Consider that Democrats typically lead in the generic ballot, even if they do not gain control of Congress. In 2004, for example, Democrats led Republicans in 63 out of 72 generic ballot tests taken that year. Yet Republicans picked up a handful of seats in 2004 and won the popular vote by three points.

This year, five different polling companies have put Republicans in the lead for the generic ballot in the last two weeks alone – one reason why Michael Barone calls this the worst polling environment for Democrats “during my 50 years of following politics closely.” The RCP Average has Republicans leading Democrats by 2.8 points on the generic ballot test. That should equate roughly to a 225-seat Republican majority (Republicans won the national vote by 5 points in 1994), which would almost represent a 50-seat pickup.

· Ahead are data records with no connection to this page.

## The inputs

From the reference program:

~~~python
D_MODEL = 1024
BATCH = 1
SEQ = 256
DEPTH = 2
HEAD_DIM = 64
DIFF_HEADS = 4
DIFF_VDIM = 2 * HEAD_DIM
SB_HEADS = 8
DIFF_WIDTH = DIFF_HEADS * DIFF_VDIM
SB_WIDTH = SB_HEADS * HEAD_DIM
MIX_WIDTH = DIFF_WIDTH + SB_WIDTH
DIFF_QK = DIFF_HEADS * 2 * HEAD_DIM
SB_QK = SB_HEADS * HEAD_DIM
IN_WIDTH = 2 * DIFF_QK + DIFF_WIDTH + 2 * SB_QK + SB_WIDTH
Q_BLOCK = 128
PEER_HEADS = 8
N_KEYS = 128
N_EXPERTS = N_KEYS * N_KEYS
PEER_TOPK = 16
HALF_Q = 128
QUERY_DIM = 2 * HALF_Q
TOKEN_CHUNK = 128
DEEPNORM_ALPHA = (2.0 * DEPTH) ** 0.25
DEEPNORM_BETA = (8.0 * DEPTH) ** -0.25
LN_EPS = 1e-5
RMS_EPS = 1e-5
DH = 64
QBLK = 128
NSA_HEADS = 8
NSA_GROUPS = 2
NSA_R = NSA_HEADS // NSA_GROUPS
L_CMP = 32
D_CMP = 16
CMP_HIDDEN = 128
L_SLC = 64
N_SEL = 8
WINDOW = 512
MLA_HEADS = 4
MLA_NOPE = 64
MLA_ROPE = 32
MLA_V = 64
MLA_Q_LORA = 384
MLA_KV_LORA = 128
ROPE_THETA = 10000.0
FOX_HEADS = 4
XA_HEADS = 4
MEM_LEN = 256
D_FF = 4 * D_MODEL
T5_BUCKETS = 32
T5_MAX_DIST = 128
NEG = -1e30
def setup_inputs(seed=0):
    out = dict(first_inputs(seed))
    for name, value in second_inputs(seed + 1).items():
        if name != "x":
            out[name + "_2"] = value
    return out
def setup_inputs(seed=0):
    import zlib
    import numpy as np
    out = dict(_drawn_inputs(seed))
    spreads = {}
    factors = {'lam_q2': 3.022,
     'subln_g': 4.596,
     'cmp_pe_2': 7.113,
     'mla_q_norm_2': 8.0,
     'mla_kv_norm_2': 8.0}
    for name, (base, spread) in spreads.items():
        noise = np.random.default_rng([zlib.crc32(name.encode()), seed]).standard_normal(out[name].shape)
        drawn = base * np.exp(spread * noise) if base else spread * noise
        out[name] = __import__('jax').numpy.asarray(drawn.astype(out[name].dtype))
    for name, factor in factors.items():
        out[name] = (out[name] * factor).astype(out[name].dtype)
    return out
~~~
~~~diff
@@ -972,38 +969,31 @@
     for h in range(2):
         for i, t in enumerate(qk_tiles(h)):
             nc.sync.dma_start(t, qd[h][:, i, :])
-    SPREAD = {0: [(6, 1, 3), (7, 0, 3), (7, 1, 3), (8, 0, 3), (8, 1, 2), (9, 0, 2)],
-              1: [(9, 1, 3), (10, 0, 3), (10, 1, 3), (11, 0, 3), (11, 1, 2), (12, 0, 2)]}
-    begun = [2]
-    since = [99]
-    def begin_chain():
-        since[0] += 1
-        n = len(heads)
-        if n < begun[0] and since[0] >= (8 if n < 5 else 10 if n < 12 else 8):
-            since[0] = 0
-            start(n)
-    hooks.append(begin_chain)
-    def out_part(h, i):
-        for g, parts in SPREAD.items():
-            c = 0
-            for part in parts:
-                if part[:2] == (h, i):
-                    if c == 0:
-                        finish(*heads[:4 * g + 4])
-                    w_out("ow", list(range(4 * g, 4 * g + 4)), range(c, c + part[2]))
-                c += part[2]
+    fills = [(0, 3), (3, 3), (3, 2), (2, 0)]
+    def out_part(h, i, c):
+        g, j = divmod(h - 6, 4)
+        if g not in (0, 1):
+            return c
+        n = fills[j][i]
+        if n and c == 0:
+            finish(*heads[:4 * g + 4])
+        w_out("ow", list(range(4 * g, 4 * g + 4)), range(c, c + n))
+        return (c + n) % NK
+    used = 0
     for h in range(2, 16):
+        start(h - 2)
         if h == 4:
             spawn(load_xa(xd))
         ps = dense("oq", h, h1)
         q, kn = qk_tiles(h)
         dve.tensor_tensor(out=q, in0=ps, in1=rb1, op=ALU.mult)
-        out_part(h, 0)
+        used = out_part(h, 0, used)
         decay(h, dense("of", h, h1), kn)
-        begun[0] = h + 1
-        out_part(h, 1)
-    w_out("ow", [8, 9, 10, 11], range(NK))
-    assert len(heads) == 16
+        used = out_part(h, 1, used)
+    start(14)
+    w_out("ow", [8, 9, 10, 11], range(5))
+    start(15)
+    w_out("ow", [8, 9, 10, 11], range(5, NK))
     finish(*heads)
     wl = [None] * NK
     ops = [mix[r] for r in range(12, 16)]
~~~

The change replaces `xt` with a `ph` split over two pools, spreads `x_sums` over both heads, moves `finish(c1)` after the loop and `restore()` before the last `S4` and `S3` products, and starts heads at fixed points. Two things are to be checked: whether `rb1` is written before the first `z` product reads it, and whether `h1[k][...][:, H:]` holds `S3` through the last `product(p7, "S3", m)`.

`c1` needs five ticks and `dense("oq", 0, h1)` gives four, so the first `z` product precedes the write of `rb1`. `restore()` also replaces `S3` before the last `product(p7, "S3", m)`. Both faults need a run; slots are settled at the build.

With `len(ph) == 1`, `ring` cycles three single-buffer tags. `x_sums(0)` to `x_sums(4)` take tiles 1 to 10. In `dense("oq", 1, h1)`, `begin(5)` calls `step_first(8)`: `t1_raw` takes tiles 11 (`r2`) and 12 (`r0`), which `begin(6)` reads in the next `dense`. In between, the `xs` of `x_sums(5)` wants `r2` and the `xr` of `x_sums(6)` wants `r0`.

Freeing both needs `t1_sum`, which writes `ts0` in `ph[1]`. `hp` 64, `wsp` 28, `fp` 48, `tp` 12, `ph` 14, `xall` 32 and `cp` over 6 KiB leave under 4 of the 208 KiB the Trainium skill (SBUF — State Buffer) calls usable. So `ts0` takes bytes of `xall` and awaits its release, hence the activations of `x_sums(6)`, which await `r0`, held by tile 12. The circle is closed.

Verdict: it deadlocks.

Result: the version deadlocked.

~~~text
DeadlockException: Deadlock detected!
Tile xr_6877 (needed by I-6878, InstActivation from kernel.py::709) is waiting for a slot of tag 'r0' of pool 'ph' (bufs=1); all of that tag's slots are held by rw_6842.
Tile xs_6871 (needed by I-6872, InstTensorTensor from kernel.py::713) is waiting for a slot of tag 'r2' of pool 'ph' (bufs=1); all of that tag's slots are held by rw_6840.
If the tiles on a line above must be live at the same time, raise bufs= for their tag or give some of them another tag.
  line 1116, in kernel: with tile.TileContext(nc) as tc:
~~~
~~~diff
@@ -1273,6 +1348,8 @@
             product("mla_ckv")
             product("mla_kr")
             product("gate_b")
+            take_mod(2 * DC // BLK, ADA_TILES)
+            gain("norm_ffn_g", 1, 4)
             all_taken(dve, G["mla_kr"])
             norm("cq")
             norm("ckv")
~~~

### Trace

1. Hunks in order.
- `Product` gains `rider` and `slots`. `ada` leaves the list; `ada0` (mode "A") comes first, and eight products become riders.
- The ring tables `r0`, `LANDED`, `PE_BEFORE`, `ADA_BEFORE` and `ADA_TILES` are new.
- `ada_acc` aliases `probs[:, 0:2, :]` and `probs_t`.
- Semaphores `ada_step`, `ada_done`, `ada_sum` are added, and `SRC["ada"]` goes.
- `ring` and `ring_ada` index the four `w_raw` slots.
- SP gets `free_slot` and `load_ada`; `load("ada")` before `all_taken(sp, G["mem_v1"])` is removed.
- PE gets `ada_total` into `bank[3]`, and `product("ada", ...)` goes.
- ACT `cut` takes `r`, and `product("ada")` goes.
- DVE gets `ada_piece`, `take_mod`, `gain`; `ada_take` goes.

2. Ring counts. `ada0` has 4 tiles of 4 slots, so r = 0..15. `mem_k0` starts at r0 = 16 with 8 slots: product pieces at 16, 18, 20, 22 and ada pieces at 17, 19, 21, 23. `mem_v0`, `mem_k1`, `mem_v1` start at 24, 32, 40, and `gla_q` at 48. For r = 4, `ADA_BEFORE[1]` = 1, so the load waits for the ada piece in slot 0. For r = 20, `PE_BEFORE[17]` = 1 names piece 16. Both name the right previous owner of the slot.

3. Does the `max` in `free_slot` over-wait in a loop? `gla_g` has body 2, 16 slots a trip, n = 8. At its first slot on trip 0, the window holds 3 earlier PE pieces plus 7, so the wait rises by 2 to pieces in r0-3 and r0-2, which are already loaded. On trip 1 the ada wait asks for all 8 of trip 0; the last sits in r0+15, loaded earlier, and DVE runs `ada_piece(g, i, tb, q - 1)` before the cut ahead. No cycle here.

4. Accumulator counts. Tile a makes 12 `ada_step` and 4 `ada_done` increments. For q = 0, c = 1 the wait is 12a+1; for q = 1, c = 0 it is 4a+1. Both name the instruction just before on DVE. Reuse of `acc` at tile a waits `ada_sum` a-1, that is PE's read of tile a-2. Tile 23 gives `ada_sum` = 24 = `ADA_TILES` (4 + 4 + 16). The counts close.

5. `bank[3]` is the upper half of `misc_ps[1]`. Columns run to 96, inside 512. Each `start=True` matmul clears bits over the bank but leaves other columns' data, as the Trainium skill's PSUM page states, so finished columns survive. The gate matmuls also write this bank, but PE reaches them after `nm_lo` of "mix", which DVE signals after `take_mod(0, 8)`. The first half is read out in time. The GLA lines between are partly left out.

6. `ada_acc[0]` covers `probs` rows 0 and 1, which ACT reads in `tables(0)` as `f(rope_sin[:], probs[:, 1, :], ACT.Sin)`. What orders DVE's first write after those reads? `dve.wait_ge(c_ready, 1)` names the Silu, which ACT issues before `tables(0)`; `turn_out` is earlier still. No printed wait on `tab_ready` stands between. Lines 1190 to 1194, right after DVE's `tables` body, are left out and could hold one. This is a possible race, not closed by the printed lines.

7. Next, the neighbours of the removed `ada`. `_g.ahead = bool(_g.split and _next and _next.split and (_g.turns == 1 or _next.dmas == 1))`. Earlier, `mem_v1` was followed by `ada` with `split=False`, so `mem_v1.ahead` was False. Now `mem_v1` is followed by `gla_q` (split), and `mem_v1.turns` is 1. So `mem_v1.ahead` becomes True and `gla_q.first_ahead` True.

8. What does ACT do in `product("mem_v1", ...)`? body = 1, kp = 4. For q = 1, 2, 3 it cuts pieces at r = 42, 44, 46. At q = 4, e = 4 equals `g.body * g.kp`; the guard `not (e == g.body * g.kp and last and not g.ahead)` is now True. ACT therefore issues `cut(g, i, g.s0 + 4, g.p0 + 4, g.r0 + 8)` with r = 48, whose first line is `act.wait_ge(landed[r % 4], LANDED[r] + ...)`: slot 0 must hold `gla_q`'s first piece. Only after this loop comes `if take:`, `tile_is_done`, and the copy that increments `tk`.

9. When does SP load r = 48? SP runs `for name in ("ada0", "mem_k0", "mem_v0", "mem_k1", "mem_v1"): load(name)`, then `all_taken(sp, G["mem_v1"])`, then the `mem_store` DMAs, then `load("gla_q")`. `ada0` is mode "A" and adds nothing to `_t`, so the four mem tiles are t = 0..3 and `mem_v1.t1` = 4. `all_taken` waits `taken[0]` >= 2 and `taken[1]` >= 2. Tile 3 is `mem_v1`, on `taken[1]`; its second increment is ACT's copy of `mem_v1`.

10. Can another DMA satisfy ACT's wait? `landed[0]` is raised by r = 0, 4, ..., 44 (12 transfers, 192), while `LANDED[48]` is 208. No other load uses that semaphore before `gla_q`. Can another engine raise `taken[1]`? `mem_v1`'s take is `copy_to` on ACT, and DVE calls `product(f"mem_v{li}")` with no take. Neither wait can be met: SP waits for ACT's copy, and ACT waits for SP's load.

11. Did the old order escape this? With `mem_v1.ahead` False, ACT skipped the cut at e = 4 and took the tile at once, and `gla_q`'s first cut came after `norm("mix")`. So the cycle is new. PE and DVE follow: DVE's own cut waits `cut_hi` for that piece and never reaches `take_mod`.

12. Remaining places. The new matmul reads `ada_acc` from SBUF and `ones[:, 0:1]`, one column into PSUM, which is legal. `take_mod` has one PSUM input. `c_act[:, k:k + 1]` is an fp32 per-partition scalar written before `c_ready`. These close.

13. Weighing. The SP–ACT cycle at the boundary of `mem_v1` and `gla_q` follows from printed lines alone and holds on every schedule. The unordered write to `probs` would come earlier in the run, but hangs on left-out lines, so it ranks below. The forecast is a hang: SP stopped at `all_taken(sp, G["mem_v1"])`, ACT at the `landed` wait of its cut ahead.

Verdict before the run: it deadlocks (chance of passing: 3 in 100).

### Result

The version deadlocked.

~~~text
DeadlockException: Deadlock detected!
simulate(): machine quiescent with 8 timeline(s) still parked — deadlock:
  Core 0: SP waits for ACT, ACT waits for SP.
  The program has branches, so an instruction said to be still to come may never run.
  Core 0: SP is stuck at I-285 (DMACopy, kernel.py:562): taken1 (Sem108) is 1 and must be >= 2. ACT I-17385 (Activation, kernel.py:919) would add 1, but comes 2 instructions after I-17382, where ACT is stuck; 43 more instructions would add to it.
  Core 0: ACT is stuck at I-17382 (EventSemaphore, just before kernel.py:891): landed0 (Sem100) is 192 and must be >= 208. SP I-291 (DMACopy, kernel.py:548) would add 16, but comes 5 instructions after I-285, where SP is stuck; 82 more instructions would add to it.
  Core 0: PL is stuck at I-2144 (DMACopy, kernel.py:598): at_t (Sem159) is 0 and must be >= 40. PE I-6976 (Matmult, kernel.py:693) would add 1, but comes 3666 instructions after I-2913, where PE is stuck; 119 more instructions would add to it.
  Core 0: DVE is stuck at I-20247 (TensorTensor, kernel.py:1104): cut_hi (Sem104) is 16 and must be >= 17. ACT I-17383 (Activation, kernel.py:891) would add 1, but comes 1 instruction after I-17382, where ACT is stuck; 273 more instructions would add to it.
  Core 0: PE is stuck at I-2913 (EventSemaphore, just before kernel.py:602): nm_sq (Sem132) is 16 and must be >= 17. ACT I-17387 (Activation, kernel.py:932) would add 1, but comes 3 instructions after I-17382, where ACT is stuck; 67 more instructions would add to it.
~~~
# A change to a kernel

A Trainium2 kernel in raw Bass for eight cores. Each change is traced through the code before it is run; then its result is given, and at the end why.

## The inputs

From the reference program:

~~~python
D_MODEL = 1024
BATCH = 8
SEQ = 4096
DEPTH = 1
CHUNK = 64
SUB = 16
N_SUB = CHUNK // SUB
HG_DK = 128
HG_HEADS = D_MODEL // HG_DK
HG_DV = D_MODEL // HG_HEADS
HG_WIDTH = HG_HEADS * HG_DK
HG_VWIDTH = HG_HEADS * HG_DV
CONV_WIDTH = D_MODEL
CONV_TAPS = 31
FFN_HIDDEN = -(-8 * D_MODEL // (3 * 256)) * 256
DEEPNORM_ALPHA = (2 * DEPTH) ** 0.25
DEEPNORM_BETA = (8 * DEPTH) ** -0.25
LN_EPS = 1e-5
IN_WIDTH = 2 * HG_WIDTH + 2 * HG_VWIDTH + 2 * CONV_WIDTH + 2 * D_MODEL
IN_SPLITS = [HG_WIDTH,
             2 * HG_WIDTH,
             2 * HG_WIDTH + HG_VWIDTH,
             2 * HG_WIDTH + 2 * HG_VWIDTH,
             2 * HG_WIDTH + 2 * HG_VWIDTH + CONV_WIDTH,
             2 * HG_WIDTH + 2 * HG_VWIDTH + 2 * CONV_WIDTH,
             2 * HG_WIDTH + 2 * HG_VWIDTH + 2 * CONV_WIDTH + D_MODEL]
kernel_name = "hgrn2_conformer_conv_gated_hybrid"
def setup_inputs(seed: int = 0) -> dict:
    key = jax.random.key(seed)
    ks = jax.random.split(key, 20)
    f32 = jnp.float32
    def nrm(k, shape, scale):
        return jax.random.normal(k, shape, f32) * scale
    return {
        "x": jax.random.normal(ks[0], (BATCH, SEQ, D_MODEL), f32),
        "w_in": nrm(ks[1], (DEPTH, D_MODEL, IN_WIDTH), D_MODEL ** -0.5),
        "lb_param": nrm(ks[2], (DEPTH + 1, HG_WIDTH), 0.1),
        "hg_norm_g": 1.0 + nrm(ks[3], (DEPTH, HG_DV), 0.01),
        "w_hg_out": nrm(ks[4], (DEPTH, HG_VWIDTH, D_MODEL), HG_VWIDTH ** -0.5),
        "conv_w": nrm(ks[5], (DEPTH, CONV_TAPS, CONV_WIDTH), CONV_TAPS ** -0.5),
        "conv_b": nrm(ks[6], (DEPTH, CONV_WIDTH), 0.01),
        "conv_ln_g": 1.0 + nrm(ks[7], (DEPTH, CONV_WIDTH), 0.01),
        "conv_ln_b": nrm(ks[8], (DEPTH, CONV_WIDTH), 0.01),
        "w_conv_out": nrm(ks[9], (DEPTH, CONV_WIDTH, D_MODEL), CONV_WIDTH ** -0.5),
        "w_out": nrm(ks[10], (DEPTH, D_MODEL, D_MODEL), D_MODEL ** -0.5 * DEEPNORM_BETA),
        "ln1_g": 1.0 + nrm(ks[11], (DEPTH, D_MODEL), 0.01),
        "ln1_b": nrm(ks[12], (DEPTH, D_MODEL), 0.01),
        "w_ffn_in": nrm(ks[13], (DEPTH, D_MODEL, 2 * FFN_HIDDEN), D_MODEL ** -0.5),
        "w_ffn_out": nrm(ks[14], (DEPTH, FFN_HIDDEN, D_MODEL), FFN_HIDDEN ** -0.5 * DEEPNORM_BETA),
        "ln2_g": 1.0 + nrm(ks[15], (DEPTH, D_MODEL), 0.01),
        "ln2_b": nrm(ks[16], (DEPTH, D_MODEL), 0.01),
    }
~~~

But many of these polls survey registered voters. Polling among likely voters, such as Rasmussen Reports, shows Republicans up by about 8-10 points, which would probably represent a seventy-seat pickup.

Read the rest.  More on the DNC staffer to come once pjToddler and I arrive home safely.

Typo o’ the day

Try not to giggle. Ben Smith of Politico regarding Rep. Kendrick Meek (Democrat Socialist) in Florida’s Senate race:

Meek is often seen as a relatively week nominee and hasn’t gotten much attention amid the hard fought Republican primary.

The article from which the spellcheck-won’t-always-save-you-oopsie is taken is, however, a worthy read and rather illuminating regarding the whispers of a Rubio for President run.  Unlike my Petraeus fears, Rubio has a record.  A solid one.  And our Dear Leader eliminated the use of relative youth or inexperience as arguments against a Rubio run.